==== Study material ====

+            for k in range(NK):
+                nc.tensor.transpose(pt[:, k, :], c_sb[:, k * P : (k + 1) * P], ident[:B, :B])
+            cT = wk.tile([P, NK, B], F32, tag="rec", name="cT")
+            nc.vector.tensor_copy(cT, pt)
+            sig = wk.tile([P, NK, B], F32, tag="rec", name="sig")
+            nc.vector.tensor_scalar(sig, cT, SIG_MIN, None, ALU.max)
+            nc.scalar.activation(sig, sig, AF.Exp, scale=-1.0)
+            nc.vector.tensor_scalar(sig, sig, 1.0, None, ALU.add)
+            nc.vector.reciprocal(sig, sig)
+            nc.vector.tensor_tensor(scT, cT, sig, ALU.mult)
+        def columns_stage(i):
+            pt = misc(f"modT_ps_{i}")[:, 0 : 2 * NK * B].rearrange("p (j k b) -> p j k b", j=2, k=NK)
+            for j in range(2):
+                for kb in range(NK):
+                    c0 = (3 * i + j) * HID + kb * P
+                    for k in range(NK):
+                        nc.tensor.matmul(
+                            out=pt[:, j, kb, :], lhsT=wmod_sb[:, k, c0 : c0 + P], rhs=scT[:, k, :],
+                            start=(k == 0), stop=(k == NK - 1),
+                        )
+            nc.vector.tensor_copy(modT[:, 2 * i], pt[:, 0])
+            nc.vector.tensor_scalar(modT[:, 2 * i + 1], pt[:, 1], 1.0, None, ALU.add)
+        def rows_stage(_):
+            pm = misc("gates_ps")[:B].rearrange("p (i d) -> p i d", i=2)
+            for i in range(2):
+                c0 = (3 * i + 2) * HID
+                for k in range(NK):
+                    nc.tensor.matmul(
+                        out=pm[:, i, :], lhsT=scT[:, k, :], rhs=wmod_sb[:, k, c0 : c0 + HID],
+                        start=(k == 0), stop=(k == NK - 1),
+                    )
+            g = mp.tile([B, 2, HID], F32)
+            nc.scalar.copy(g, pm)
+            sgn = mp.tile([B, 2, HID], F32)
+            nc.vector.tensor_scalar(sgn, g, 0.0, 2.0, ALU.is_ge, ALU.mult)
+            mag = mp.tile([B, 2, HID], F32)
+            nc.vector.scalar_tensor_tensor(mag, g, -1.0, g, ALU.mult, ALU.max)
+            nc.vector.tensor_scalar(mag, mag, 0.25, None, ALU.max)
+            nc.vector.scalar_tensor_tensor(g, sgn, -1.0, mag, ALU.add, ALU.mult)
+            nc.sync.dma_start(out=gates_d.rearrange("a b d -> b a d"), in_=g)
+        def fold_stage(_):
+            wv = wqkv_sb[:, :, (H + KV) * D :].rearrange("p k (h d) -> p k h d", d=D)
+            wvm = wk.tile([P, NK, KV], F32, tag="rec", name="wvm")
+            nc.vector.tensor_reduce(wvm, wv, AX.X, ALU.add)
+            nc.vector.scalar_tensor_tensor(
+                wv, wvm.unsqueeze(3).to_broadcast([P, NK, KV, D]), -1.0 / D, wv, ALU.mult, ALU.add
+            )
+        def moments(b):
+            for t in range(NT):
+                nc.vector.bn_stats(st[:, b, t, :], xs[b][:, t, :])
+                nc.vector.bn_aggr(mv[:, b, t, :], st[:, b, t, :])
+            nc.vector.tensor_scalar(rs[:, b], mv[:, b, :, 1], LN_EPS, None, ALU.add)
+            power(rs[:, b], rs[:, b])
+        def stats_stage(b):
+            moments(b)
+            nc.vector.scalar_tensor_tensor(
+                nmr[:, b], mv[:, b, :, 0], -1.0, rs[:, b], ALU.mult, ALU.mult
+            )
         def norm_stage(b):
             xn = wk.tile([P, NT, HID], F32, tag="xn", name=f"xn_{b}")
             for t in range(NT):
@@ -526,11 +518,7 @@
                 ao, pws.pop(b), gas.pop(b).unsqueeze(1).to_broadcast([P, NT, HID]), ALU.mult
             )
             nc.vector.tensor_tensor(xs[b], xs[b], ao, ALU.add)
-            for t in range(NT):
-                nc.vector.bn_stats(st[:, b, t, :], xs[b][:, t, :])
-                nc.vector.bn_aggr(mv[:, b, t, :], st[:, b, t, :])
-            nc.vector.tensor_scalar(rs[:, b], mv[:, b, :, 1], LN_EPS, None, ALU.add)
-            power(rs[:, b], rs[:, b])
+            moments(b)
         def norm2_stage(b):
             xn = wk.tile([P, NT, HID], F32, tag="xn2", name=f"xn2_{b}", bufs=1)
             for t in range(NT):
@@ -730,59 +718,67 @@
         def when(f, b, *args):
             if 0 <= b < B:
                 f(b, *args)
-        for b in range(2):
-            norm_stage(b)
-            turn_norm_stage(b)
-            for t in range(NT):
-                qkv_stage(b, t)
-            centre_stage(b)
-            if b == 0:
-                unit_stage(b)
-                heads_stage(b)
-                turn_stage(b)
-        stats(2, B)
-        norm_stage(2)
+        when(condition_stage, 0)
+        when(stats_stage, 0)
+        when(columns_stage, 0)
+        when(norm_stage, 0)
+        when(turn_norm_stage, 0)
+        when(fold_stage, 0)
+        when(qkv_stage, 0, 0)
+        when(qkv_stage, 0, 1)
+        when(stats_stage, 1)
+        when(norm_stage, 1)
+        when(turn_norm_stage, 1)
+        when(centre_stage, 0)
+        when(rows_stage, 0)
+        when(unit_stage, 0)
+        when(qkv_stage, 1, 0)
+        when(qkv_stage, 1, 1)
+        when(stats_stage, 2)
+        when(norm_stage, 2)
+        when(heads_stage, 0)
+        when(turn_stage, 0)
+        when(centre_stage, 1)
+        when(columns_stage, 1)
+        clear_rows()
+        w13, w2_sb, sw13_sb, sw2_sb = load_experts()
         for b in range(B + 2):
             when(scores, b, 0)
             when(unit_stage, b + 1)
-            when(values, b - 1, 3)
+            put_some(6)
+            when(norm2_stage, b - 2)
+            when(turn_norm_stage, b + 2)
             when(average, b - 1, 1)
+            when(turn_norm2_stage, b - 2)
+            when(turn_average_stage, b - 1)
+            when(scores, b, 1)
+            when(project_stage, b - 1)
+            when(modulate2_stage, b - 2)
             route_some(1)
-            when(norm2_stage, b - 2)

====

▶ _Task requirements_
Find every line in the records that uses the string "lhsT", then copy it.

▶ _Problem solution_
+                            out=pt[:, j, kb, :], lhsT=wmod_sb[:, k, c0 : c0 + P], rhs=scT[:, k, :],
+                        out=pm[:, i, :], lhsT=scT[:, k, :], rhs=wmod_sb[:, k, c0 : c0 + HID],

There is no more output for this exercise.